La reducción del nivel del río, uno de los más bravos de América, no sólo es abrupta sino prolongada. Entre las causas determinantes para la histórica bajante se encuentra el déficit de precipitaciones en las cuencas brasileñas del río Paraná, del Uruguay y del Iguazú, en un escenario de mayor variabilidad climática como consecuencia del calentamiento global y de cambios profundos en el uso de la tierra por la extensión de la frontera agropecuaria a lo largo de toda la cuenca.

Después de analizar las mediciones de los caudales medios diarios del Paraná a lo largo de 117 años, desde 1905 a 2021, investigadores de la Universidad Nacional de Rosario concluyeron que “la disminución observada en los años 2020 y 2021 puede relacionarse sustancialmente a lluvias medias anuales muy por debajo de las consideradas normales en el último período”. Esto destaca un trabajo presentado en las XV Jornadas de Ciencias, s e Innovación de la universidad pública rosarina que lleva las firmas de Pedro Basile, Gerardo Riccardi y Marina García.

La bajante de estos últimos dos años transformó el paisaje de los humedales: las costas se ampliaron, dejando a la vista la arena y el limo que le dan al río su color marrón y emergieron varias maravillas que habían quedado sepultadas por el agua: fragmentos de un viejo puente en la ciudad de Santa Fe, antiguas anclas a la altura de Ramallo y, en la ciudad de Paraná, una ermita de la Virgen de Guadalupe que se había hundido a principios de 1991 tras una creciente.

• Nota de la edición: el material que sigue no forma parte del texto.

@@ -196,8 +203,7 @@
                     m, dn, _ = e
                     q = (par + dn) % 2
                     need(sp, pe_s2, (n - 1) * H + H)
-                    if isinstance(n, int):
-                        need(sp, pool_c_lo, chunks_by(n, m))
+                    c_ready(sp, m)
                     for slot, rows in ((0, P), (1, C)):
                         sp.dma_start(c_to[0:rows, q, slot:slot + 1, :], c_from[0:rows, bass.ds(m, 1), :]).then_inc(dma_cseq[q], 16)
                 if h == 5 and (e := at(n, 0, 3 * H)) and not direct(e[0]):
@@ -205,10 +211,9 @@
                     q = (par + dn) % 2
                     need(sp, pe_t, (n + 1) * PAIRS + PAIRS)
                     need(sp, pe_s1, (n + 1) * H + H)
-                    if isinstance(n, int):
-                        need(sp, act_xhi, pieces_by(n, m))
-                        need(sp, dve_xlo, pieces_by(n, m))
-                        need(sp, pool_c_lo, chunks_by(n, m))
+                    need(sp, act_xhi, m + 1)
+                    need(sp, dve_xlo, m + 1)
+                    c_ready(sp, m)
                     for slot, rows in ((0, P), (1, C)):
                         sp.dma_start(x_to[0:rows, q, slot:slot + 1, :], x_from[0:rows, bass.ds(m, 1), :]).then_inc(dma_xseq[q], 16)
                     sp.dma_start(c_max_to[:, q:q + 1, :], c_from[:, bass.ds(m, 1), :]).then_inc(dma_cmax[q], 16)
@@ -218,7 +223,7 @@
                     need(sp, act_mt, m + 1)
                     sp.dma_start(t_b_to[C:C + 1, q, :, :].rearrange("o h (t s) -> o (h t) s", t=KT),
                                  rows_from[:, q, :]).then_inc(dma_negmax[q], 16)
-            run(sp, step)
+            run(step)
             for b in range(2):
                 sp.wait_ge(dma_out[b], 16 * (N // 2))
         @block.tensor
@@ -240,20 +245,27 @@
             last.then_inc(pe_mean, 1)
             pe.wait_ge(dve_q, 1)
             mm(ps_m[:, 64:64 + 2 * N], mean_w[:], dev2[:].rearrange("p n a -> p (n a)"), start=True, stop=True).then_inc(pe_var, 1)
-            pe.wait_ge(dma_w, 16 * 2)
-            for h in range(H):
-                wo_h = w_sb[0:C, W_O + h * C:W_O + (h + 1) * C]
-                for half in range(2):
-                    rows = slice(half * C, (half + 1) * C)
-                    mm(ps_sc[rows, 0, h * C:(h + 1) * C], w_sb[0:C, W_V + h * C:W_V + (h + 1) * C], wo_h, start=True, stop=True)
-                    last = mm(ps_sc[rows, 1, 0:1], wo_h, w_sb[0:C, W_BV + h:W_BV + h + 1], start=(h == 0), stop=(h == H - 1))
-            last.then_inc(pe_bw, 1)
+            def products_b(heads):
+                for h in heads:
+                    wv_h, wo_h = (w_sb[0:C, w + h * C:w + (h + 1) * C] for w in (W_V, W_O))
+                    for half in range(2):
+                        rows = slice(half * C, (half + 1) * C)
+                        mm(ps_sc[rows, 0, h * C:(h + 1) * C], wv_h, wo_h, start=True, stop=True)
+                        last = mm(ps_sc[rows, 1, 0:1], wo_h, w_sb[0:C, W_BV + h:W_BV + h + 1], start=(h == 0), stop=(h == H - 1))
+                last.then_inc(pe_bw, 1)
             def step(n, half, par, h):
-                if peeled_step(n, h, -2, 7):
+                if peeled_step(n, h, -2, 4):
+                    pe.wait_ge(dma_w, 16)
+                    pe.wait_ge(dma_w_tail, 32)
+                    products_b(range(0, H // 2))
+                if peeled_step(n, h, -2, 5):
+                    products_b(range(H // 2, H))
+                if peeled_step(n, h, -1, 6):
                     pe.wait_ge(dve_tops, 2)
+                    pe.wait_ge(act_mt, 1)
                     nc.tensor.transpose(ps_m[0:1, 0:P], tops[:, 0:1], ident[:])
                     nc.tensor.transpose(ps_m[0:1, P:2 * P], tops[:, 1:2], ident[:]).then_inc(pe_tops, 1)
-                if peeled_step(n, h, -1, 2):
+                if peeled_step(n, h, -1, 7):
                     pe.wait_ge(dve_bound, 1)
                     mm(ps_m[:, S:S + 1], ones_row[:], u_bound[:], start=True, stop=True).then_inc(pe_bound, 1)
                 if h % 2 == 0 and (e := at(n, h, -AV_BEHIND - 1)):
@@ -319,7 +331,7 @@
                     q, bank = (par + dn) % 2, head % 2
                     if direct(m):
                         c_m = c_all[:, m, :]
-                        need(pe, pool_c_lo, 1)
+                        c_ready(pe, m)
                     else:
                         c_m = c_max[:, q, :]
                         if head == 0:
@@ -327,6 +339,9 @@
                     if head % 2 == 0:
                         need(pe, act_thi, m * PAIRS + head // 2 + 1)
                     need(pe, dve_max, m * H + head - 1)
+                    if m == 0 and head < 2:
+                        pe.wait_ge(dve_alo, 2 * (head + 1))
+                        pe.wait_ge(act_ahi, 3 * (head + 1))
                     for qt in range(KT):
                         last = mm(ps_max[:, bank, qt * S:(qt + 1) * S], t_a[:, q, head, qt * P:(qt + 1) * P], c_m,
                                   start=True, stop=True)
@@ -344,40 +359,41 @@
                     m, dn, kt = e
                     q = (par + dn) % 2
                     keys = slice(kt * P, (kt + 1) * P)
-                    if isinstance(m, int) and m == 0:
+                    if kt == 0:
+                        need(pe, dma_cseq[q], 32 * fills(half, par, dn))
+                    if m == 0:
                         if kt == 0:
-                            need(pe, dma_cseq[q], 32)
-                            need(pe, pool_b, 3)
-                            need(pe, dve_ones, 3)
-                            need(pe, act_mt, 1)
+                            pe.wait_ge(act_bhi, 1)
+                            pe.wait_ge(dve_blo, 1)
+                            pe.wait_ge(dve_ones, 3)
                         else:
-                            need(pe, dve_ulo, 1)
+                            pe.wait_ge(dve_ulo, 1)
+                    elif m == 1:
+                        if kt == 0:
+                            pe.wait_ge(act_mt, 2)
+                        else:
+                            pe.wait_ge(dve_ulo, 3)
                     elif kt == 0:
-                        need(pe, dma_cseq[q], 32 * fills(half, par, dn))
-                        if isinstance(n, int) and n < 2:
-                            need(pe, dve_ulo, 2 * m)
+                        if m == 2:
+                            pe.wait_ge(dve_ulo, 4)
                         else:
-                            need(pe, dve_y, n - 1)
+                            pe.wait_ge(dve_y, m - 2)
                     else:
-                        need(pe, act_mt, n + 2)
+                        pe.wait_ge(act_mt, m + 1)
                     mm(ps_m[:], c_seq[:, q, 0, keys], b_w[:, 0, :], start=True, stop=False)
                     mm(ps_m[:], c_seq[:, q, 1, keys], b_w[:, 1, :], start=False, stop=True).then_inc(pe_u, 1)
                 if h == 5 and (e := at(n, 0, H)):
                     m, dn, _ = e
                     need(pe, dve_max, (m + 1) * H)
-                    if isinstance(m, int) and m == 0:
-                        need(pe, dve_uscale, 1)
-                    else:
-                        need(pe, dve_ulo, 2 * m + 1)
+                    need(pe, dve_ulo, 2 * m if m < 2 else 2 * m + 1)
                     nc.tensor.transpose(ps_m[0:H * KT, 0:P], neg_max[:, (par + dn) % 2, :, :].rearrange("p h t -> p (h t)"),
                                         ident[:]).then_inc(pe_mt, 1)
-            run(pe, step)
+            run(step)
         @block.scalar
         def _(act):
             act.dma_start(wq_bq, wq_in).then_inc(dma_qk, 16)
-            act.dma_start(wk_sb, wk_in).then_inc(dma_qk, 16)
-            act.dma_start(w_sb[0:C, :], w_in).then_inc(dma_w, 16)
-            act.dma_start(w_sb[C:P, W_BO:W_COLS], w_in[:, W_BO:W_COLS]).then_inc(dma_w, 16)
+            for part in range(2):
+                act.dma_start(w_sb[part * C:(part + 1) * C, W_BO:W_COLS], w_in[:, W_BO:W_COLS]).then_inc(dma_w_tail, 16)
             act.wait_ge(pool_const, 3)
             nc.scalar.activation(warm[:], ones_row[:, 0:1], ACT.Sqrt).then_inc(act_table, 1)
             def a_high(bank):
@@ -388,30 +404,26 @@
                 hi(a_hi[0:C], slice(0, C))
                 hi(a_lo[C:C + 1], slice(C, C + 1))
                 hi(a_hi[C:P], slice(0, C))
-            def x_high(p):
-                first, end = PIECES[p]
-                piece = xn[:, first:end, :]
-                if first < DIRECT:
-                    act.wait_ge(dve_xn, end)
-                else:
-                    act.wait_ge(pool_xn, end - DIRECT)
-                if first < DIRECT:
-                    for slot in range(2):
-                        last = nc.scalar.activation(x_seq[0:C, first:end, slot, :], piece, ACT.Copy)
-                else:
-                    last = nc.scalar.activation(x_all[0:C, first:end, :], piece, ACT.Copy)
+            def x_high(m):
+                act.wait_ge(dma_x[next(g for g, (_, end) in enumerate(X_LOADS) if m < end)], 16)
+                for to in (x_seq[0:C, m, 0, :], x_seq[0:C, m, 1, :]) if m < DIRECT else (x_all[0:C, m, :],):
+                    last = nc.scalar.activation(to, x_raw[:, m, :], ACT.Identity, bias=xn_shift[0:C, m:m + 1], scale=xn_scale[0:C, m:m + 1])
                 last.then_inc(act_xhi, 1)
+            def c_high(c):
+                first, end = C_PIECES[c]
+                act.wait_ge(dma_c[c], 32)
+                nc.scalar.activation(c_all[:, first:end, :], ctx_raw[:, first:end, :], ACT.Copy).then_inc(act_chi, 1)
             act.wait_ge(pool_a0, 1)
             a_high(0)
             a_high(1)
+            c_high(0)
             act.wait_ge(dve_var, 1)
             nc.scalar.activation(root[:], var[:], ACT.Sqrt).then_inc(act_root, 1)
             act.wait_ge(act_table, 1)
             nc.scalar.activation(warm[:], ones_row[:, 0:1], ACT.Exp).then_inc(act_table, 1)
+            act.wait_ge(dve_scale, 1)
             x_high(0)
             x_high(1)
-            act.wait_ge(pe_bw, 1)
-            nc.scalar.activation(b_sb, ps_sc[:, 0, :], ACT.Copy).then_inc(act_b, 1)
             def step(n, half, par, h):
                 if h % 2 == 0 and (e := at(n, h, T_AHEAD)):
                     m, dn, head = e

image (19).pngFoto: Celina Mutti Lovera / La Capital

En la zona de islas, los cambios fueron más sobrecogedores. Muchos de los riachos y lagunas que dependen del cauce principal del río se secaron y los peces perdieron parte de su lugar para reproducirse.

Los cinco sábalos que limpia María en el galpón de la cooperativa de pescadores, son otra cara de la crisis ambiental: “Las lagunas donde íbamos a buscar el pescado están secas. En la isla ahora hay campos sembrados, hay máquinas, hay vaquitas. Está todo arrasado”, señala la mujer y pronostica: “si esto sigue así, en dos años nos quedamos sin pescados”.

Resistir juntas

La cooperativa de pescadores Fisherton de la localidad de Pueblo Esther nació hace diez años. Está integrada por 19 personas, donde las mujeres son siete, la mayoría dedicada a la elaboración de alimentos en base a pescado.

María está al frente del proyecto, que busca sumar valor agregado al trabajo de las y los pescadores. En el grupo están quienes pescan, quienes limpian y despinan y quienes cocinan las empanadas, albóndigas, milanesas o canelones que, congelados, venden en ferias y mercados.

“La vida del pescador y de su familia es durísima”, afirma Marcela Báez, cuñada de María y jefa de cocina. El adjetivo no alcanza para resumir las muchas horas de trabajo a la intemperie, de noche, de madrugada, con frío, con lluvia, con sol, con mosquitos, con el cuerpo cansado y la humedad que cala los huesos; sin sueldo fijo ni beneficios sociales.

La cooperativa nació como un intento de enmendar esta cadena de miserias, de mejorar los ingresos de las y los pescadores y, al mismo tiempo, cuidar el recurso de la voracidad de los frigoríficos que pagan poco por el pescado: aún en épocas de escasez de oferta, como la actual, la retribución por el kilo de sábalo puede llegar a 100 pesos, hasta cinco veces menos de lo que se vende en algunos supermercados del centro de la ciudad de Rosario, que apenas alcanzan para comprar medio kilo de pan.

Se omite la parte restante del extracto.